The GDELT Project

GDELT Translingual: Translating the Planet

With the debut of GDELT 2.0 we are incredibly excited and proud to announce the public debut of a system we believe will fundamentally reshape how we understand the world around us: GDELT Translingual. Put simply, GDELT Translingual represents what we believe is the largest realtime streaming news machine translation deployment in the world: all global news that GDELT monitors in 65 languages, representing 98.4% of its daily non-English monitoring volume, is translated in realtime into English for processing through the entire GDELT Event and GKG/GCAM pipelines.

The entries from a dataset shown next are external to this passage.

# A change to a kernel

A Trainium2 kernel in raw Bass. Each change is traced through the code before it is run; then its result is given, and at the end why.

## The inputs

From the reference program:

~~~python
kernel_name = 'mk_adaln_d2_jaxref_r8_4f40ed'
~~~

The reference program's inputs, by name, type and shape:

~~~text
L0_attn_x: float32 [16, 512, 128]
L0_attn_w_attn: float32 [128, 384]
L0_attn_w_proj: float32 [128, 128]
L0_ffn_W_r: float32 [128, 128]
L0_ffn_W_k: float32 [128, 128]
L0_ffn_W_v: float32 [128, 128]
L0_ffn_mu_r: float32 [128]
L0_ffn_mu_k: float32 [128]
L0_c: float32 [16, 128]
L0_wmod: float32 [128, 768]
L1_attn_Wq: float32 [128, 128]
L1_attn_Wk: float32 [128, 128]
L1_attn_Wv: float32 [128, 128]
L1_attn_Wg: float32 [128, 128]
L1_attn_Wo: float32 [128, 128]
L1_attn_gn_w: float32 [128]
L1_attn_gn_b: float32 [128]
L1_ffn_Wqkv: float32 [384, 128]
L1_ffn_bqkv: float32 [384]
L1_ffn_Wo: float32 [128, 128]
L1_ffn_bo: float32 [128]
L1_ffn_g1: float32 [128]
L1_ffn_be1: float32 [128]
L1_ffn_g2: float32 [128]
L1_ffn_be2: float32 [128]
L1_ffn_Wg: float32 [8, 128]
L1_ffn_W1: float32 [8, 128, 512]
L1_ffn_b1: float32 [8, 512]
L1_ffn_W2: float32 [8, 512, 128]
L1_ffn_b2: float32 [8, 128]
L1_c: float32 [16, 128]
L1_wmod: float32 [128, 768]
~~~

With the advent of GDELT Translingual, GDELT is able to take the next steps in its mission to provide a platform for computing on the entire world. Nearly all current global news monitoring platforms focus primarily or exclusively on Western English-language sources, missing the vast majority of world events, while the few platforms that incorporate any form of translation do so sparingly, either through the use of a small team of human translators, through on-demand translation of a small number of articles as they are read by human analysts, or through simplistic keyword tagging of a small number of subjects. In contrast, GDELT Translingual is designed to allow GDELT to monitor the entire planet at full volume, performing full translation of every single news report it monitors in realtime in 65 languages as it sees that article and processing it just the same as it would a native English report, creating the very first glimpses of a world without language barriers.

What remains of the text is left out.